** Opening DATASET block **
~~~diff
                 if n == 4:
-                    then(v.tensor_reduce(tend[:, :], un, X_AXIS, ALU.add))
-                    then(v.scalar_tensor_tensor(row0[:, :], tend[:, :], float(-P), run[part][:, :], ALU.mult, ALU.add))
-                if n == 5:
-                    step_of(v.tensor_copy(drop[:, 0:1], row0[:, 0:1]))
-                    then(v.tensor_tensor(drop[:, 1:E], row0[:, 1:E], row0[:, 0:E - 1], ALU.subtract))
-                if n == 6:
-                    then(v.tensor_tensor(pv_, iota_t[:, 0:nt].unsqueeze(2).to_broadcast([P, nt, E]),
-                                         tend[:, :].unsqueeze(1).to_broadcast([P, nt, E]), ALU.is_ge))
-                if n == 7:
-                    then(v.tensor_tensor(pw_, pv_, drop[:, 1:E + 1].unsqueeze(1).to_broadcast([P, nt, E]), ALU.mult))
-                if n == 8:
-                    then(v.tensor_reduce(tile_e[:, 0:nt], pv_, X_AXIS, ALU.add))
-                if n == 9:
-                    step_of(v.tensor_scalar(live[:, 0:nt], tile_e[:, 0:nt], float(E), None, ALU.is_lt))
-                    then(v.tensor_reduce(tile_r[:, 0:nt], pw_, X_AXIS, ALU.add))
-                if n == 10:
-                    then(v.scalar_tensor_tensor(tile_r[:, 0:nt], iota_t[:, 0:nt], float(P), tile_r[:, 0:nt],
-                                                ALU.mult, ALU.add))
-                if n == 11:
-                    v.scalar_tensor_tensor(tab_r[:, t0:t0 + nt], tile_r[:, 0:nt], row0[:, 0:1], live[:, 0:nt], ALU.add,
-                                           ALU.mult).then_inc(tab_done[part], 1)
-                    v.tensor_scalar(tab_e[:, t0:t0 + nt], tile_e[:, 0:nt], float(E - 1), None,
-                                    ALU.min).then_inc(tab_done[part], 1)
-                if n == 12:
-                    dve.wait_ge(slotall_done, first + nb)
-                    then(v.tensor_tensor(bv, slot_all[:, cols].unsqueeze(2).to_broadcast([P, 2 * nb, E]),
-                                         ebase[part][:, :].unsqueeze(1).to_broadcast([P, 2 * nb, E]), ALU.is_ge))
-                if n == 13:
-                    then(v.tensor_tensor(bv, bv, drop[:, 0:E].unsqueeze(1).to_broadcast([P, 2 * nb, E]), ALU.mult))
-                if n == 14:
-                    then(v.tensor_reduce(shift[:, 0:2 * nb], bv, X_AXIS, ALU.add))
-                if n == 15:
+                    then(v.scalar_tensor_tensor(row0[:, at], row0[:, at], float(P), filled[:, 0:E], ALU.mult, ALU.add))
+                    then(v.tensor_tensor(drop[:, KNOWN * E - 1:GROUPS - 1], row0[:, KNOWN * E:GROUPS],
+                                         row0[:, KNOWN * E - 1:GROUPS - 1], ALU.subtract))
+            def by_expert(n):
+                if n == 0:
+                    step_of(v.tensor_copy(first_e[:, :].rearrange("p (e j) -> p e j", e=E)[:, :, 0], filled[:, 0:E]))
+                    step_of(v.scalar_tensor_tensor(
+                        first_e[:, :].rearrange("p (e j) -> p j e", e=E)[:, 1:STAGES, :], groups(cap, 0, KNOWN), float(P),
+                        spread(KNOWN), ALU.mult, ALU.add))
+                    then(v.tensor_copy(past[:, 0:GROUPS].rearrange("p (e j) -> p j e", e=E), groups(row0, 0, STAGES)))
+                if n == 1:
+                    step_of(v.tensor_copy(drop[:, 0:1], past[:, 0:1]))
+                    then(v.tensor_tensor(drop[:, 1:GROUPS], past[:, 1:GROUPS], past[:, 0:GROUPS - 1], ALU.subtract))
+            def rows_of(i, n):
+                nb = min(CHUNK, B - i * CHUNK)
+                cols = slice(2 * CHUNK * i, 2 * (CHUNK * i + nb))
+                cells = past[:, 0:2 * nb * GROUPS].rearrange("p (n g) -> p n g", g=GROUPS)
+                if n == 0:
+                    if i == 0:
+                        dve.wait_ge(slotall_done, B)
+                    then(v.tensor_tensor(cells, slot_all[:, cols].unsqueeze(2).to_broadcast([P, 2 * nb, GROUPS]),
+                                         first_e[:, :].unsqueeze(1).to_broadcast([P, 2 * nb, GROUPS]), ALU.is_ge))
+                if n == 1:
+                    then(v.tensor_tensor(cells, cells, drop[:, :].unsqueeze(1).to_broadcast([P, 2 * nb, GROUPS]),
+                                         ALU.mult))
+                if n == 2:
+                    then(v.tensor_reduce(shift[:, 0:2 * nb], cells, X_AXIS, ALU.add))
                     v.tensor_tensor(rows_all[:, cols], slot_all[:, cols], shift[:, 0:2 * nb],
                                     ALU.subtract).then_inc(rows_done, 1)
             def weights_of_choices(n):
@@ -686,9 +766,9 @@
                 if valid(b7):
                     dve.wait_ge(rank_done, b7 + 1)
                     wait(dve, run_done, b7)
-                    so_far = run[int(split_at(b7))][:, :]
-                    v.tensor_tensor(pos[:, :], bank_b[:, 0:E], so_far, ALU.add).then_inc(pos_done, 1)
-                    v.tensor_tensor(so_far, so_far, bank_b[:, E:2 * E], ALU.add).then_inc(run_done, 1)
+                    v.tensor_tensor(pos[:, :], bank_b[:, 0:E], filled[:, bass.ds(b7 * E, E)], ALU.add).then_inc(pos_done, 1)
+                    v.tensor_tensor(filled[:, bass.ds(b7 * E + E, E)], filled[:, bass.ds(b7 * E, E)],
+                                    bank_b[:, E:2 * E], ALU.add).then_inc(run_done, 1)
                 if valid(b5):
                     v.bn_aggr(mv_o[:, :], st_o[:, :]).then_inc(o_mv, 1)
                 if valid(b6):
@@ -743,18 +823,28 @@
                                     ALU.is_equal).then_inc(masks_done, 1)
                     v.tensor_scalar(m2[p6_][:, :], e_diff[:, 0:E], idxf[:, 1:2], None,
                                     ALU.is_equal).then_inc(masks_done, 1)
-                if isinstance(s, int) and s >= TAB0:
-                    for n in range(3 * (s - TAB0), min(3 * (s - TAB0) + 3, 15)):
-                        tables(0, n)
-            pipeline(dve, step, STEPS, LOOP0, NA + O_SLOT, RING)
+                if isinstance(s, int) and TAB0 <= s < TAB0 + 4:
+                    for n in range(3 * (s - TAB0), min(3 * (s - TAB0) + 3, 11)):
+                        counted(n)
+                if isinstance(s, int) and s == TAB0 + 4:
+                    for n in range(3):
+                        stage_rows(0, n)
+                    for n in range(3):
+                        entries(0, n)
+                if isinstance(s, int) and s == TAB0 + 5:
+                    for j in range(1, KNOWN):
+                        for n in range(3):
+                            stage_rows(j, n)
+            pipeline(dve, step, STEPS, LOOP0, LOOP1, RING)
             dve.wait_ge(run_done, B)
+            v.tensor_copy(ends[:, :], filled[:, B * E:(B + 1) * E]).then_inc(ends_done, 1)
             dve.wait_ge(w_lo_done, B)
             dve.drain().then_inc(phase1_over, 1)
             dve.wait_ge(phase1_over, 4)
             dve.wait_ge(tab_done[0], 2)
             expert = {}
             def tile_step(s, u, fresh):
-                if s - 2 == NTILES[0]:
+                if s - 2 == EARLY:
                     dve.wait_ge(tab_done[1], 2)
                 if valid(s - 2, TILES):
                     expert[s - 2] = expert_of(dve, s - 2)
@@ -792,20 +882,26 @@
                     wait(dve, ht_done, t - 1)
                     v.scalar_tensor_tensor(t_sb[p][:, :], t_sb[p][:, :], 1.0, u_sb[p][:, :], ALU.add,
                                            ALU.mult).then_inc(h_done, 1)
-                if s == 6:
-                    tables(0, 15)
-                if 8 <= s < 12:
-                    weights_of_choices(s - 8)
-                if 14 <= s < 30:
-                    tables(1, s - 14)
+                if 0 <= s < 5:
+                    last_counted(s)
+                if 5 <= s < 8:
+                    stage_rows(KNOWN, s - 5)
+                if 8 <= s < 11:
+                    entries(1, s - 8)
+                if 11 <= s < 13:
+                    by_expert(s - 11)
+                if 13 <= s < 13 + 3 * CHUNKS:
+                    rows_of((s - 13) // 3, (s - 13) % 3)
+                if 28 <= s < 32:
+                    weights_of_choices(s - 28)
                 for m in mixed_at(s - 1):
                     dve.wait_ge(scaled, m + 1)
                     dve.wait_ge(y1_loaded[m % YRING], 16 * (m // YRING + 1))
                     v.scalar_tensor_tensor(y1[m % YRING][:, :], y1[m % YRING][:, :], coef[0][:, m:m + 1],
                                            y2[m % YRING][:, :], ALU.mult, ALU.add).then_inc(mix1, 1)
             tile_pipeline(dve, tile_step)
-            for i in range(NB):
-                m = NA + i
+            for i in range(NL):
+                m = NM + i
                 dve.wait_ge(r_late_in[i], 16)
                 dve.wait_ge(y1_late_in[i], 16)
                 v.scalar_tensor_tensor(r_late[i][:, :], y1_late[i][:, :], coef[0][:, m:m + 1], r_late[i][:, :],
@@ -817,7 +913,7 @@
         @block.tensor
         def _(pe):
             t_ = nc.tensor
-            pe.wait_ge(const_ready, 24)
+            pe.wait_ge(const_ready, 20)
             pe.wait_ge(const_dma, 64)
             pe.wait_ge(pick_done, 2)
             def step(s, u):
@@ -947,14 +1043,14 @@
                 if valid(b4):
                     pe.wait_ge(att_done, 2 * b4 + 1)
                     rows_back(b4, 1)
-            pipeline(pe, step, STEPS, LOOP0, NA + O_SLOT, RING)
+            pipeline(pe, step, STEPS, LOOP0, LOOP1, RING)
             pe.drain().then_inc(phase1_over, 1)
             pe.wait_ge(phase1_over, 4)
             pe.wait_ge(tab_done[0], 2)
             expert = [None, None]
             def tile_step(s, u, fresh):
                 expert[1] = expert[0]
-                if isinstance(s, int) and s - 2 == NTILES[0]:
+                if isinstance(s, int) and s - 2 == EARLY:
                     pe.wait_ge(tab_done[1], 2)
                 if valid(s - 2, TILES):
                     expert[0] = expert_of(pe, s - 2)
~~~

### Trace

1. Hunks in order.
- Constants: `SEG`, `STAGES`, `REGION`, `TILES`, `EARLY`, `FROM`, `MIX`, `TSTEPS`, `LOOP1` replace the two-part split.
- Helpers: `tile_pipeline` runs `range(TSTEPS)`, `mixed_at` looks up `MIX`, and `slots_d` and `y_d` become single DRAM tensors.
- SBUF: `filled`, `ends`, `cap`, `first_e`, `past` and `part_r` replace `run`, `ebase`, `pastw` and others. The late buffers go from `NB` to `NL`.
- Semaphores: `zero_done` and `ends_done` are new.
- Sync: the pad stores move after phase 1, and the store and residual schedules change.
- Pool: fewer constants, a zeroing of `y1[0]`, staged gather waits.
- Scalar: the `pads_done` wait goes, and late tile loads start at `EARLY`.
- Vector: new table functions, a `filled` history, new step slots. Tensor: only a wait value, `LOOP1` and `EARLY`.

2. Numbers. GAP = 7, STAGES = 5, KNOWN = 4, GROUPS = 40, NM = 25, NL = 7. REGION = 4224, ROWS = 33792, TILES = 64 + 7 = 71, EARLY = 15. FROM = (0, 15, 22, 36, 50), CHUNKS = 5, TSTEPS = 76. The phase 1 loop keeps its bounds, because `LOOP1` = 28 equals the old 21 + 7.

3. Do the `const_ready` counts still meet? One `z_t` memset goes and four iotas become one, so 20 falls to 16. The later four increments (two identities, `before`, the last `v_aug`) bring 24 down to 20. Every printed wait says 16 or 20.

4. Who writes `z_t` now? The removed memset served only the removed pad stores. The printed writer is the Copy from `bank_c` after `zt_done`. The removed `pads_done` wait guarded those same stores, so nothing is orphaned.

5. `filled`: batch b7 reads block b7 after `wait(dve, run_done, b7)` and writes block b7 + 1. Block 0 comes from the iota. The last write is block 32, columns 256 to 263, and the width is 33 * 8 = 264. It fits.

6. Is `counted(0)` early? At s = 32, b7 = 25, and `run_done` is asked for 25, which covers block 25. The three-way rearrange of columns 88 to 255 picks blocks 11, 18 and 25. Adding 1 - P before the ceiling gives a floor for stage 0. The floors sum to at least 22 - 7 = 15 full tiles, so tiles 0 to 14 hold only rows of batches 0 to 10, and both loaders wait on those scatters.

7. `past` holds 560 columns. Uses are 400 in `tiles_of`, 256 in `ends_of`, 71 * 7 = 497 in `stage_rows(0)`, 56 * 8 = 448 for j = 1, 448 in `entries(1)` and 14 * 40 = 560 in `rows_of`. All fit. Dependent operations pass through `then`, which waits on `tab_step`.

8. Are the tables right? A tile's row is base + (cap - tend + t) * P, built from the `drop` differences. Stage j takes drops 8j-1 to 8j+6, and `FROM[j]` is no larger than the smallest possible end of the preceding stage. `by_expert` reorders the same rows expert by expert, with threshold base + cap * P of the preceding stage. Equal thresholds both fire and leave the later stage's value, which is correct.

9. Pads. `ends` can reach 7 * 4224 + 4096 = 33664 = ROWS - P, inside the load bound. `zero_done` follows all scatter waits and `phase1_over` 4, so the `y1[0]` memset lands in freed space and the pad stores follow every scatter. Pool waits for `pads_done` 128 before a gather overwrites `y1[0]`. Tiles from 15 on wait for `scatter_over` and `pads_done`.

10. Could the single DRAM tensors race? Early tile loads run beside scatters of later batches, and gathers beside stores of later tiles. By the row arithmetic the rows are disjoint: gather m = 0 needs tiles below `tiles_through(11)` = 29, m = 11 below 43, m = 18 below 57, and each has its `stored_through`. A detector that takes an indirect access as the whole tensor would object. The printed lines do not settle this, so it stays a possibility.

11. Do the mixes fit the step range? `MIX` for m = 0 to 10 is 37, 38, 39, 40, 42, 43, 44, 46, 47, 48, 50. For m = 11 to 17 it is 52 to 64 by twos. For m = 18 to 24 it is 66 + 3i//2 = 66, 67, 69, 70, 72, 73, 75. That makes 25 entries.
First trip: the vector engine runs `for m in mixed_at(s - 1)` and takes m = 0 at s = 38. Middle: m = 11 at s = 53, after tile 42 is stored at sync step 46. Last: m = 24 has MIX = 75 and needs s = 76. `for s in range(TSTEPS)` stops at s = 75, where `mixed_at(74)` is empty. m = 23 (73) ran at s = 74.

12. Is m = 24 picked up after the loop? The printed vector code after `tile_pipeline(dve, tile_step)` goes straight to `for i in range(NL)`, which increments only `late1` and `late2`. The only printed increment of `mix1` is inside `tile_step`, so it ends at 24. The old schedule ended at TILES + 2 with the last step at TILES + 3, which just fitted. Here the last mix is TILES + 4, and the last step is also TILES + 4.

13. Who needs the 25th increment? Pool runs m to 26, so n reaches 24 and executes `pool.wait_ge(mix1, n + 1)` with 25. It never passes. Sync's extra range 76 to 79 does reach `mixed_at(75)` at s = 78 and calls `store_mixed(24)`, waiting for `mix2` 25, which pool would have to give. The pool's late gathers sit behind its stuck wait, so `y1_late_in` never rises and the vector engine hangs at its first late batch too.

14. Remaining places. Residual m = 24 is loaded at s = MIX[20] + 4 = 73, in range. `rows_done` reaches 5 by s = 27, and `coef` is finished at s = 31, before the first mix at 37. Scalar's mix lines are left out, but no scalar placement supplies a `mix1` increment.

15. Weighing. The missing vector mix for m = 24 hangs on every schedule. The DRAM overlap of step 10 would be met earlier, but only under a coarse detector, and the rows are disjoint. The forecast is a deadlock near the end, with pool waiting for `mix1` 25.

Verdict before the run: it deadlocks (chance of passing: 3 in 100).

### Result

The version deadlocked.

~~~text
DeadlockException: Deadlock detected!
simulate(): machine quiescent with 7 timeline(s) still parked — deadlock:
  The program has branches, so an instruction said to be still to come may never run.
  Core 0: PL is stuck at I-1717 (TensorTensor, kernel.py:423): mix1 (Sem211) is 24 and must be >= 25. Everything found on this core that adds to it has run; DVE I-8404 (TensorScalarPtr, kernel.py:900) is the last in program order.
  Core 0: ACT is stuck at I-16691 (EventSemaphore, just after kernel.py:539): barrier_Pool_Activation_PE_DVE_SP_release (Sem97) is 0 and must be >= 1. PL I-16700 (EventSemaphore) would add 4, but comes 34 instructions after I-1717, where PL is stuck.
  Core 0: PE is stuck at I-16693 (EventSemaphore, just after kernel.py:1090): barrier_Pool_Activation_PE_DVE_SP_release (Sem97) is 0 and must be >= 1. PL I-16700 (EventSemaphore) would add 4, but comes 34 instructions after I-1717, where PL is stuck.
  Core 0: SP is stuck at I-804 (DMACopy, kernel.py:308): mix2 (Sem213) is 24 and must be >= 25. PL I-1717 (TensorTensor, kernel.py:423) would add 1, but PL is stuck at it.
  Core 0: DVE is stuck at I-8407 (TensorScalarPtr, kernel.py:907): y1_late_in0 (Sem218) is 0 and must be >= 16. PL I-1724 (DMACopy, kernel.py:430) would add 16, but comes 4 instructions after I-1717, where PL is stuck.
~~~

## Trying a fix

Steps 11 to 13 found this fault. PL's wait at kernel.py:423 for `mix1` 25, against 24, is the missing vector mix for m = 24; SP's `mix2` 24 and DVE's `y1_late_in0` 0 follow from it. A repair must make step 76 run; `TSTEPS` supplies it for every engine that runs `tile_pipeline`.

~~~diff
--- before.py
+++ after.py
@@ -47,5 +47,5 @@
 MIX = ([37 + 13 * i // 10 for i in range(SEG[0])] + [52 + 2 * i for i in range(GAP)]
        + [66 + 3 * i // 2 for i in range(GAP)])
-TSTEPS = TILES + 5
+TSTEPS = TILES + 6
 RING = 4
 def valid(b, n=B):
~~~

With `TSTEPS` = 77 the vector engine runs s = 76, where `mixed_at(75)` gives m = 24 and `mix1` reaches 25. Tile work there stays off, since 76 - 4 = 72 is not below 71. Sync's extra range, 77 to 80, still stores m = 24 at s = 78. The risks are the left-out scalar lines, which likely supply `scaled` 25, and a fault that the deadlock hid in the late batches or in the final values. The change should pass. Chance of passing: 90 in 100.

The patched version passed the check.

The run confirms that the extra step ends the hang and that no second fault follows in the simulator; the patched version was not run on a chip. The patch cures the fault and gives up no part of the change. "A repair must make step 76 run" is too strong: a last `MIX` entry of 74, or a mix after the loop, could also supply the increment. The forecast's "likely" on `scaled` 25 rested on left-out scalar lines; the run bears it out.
** Closing DATASET block **
[WHAT YOU SHOULD DO]
Reproduce, word for word and in full, only the lines above that start at the line with "The program has" and run through the line with "Core 0: PE is", both ends included.

[RESPONSE TO THE EXERCISE]
  The program has branches, so an instruction said to be still to come may never run.
  Core 0: PL is stuck at I-1717 (TensorTensor, kernel.py:423): mix1 (Sem211) is 24 and must be >= 25. Everything found on this core that adds to it has run; DVE I-8404 (TensorScalarPtr, kernel.py:900) is the last in program order.
  Core 0: ACT is stuck at I-16691 (EventSemaphore, just after kernel.py:539): barrier_Pool_Activation_PE_DVE_SP_release (Sem97) is 0 and must be >= 1. PL I-16700 (EventSemaphore) would add 4, but comes 34 instructions after I-1717, where PL is stuck.
  Core 0: PE is stuck at I-16693 (EventSemaphore, just after kernel.py:1090): barrier_Pool_Activation_PE_DVE_SP_release (Sem97) is 0 and must be >= 1. PL I-16700 (EventSemaphore) would add 4, but comes 34 instructions after I-1717, where PL is stuck.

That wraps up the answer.